Aim of the exercise
Each line in the entries below that holds the word "reciprocal" belongs in the answer.

---------- Extracted information ----------

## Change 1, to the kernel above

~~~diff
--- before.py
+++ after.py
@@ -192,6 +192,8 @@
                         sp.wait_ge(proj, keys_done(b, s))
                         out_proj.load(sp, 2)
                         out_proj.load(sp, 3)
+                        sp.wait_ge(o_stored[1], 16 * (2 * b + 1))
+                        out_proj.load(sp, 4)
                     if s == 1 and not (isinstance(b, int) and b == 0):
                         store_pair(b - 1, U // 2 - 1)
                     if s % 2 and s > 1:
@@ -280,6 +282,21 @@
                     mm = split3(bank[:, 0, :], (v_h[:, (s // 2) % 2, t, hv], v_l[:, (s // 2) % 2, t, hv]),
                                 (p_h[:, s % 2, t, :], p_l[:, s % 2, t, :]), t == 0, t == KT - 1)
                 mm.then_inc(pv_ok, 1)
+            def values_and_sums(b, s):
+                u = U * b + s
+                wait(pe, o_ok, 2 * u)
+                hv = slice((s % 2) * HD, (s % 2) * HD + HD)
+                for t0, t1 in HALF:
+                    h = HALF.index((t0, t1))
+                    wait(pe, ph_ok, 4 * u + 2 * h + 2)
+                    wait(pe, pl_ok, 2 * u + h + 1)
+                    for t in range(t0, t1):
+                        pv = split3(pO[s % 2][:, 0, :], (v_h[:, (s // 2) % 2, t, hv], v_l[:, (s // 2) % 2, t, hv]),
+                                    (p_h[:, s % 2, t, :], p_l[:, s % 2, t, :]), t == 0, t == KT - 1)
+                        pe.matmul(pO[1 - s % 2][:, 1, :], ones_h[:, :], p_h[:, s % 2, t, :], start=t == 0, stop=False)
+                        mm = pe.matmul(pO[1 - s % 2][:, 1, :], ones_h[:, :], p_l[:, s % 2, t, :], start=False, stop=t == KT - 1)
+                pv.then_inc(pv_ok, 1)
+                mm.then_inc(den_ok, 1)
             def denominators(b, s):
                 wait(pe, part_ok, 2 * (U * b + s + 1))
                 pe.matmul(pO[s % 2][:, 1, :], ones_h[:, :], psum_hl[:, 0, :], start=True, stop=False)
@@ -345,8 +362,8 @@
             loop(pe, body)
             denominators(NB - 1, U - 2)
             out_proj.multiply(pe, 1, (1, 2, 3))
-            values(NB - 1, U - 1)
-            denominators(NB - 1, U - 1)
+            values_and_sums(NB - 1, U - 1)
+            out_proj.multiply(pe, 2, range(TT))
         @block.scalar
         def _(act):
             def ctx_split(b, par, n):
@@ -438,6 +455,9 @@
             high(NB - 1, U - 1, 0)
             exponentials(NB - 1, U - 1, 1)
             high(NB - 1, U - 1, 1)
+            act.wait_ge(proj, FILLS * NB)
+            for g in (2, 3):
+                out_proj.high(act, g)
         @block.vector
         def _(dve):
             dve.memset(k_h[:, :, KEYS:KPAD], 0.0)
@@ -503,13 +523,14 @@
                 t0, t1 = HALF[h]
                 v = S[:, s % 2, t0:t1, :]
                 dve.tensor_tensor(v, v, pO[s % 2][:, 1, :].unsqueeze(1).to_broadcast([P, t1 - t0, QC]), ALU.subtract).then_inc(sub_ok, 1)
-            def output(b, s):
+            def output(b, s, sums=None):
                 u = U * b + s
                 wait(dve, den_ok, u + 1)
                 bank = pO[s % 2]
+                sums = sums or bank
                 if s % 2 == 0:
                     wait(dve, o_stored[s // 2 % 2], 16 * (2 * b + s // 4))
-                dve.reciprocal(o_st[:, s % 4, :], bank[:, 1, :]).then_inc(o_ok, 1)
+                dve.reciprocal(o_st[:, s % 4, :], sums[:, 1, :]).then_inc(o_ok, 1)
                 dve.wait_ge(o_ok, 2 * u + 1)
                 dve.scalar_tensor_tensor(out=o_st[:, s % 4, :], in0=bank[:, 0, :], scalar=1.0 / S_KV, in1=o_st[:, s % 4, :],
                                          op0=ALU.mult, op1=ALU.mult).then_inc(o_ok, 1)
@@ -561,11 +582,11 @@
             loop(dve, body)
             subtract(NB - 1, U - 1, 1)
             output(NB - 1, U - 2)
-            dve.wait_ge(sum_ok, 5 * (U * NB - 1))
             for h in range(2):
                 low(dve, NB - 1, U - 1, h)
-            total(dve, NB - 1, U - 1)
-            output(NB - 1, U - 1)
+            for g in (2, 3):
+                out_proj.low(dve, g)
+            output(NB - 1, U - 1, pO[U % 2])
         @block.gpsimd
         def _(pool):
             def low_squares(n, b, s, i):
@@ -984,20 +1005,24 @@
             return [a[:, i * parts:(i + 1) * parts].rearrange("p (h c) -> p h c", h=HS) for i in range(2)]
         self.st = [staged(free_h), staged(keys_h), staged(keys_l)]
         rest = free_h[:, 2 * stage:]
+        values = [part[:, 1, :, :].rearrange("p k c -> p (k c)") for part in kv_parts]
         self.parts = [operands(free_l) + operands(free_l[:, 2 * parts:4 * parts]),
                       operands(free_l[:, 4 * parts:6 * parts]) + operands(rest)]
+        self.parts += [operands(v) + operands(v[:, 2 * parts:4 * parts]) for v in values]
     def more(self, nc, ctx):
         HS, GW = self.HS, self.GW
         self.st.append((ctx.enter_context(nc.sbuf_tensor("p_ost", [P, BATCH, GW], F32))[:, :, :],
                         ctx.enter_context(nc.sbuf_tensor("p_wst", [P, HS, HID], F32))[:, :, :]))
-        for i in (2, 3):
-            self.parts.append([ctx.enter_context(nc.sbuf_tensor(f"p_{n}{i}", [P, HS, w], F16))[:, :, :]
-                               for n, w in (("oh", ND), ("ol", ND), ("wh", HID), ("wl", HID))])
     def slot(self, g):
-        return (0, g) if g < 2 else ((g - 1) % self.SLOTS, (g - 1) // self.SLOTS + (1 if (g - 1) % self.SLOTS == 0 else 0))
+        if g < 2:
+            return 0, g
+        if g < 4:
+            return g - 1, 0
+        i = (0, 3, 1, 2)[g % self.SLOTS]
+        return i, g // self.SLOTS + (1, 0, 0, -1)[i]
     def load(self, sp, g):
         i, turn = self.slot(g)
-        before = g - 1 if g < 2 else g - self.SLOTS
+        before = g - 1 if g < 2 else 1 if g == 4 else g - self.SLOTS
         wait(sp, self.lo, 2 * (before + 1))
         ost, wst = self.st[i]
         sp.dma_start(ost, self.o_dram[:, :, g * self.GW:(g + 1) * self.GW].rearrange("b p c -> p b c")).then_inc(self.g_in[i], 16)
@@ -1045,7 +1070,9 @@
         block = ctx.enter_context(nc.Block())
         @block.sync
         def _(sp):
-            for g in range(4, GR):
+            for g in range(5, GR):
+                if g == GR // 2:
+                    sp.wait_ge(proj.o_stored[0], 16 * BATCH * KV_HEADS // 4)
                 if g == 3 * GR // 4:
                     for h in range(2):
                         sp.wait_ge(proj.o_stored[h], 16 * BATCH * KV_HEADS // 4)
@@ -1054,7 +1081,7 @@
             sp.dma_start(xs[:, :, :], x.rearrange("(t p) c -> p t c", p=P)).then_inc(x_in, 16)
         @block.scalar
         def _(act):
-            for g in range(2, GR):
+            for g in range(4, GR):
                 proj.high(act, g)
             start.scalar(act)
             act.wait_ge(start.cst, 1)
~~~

----------

Response for this exercise
-                dve.reciprocal(o_st[:, s % 4, :], bank[:, 1, :]).then_inc(o_ok, 1)
+                dve.reciprocal(o_st[:, s % 4, :], sums[:, 1, :]).then_inc(o_ok, 1)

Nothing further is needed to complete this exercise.